▸ Problem description
Give the data again in its entirety, exactly as provided.

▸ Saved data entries
......

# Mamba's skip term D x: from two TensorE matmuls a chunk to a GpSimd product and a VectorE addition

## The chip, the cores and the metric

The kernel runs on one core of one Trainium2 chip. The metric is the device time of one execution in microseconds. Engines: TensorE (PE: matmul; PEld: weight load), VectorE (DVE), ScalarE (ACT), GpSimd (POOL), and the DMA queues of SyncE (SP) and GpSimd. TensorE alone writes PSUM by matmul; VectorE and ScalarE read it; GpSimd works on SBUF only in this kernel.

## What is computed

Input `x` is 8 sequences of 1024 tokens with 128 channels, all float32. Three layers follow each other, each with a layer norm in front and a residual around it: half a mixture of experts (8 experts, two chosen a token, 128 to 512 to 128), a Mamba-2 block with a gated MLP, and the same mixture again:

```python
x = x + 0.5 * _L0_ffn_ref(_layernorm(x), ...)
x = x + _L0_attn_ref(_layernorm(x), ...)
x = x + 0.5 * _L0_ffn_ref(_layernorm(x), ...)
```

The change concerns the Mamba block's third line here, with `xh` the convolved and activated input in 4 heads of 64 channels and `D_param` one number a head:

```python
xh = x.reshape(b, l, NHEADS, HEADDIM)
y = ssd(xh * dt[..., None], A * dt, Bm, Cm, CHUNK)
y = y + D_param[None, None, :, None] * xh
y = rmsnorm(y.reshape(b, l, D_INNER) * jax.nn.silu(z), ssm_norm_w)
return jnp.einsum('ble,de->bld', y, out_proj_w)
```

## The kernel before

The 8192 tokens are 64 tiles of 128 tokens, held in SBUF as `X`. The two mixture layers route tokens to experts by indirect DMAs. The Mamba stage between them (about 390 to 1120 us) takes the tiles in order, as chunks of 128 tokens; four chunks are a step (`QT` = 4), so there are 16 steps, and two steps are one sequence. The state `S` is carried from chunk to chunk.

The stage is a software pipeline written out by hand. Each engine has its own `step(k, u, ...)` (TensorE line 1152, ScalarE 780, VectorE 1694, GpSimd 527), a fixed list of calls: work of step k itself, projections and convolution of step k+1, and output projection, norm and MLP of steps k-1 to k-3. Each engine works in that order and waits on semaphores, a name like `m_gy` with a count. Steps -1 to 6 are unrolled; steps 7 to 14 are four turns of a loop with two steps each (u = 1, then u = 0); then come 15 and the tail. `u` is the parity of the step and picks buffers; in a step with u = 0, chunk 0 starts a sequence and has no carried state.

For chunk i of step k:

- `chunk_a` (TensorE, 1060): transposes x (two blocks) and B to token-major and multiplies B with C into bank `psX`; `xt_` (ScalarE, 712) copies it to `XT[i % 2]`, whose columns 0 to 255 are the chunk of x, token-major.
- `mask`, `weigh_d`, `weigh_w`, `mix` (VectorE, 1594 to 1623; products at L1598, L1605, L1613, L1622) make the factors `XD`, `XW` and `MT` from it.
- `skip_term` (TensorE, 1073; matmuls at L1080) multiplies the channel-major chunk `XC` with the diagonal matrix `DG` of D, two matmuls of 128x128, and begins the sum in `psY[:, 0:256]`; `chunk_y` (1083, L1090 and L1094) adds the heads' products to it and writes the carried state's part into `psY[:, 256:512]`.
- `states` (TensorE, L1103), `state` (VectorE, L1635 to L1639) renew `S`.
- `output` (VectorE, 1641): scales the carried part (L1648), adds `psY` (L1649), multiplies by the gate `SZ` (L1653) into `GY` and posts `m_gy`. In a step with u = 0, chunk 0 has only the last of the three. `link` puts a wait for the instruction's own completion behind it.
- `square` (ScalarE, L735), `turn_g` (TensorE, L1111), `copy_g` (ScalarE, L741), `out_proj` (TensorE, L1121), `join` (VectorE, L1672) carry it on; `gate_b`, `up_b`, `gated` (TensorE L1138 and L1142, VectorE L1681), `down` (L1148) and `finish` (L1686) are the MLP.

......

▸ Solution to the exercise
# Mamba's skip term D x: from two TensorE matmuls a chunk to a GpSimd product and a VectorE addition

## The chip, the cores and the metric

The kernel runs on one core of one Trainium2 chip. The metric is the device time of one execution in microseconds. Engines: TensorE (PE: matmul; PEld: weight load), VectorE (DVE), ScalarE (ACT), GpSimd (POOL), and the DMA queues of SyncE (SP) and GpSimd. TensorE alone writes PSUM by matmul; VectorE and ScalarE read it; GpSimd works on SBUF only in this kernel.

## What is computed

Input `x` is 8 sequences of 1024 tokens with 128 channels, all float32. Three layers follow each other, each with a layer norm in front and a residual around it: half a mixture of experts (8 experts, two chosen a token, 128 to 512 to 128), a Mamba-2 block with a gated MLP, and the same mixture again:

```python
x = x + 0.5 * _L0_ffn_ref(_layernorm(x), ...)
x = x + _L0_attn_ref(_layernorm(x), ...)
x = x + 0.5 * _L0_ffn_ref(_layernorm(x), ...)
```

The change concerns the Mamba block's third line here, with `xh` the convolved and activated input in 4 heads of 64 channels and `D_param` one number a head:

```python
xh = x.reshape(b, l, NHEADS, HEADDIM)
y = ssd(xh * dt[..., None], A * dt, Bm, Cm, CHUNK)
y = y + D_param[None, None, :, None] * xh
y = rmsnorm(y.reshape(b, l, D_INNER) * jax.nn.silu(z), ssm_norm_w)
return jnp.einsum('ble,de->bld', y, out_proj_w)
```

## The kernel before

The 8192 tokens are 64 tiles of 128 tokens, held in SBUF as `X`. The two mixture layers route tokens to experts by indirect DMAs. The Mamba stage between them (about 390 to 1120 us) takes the tiles in order, as chunks of 128 tokens; four chunks are a step (`QT` = 4), so there are 16 steps, and two steps are one sequence. The state `S` is carried from chunk to chunk.

The stage is a software pipeline written out by hand. Each engine has its own `step(k, u, ...)` (TensorE line 1152, ScalarE 780, VectorE 1694, GpSimd 527), a fixed list of calls: work of step k itself, projections and convolution of step k+1, and output projection, norm and MLP of steps k-1 to k-3. Each engine works in that order and waits on semaphores, a name like `m_gy` with a count. Steps -1 to 6 are unrolled; steps 7 to 14 are four turns of a loop with two steps each (u = 1, then u = 0); then come 15 and the tail. `u` is the parity of the step and picks buffers; in a step with u = 0, chunk 0 starts a sequence and has no carried state.

For chunk i of step k:

- `chunk_a` (TensorE, 1060): transposes x (two blocks) and B to token-major and multiplies B with C into bank `psX`; `xt_` (ScalarE, 712) copies it to `XT[i % 2]`, whose columns 0 to 255 are the chunk of x, token-major.
- `mask`, `weigh_d`, `weigh_w`, `mix` (VectorE, 1594 to 1623; products at L1598, L1605, L1613, L1622) make the factors `XD`, `XW` and `MT` from it.
- `skip_term` (TensorE, 1073; matmuls at L1080) multiplies the channel-major chunk `XC` with the diagonal matrix `DG` of D, two matmuls of 128x128, and begins the sum in `psY[:, 0:256]`; `chunk_y` (1083, L1090 and L1094) adds the heads' products to it and writes the carried state's part into `psY[:, 256:512]`.
- `states` (TensorE, L1103), `state` (VectorE, L1635 to L1639) renew `S`.
- `output` (VectorE, 1641): scales the carried part (L1648), adds `psY` (L1649), multiplies by the gate `SZ` (L1653) into `GY` and posts `m_gy`. In a step with u = 0, chunk 0 has only the last of the three. `link` puts a wait for the instruction's own completion behind it.
- `square` (ScalarE, L735), `turn_g` (TensorE, L1111), `copy_g` (ScalarE, L741), `out_proj` (TensorE, L1121), `join` (VectorE, L1672) carry it on; `gate_b`, `up_b`, `gated` (TensorE L1138 and L1142, VectorE L1681), `down` (L1148) and `finish` (L1686) are the MLP.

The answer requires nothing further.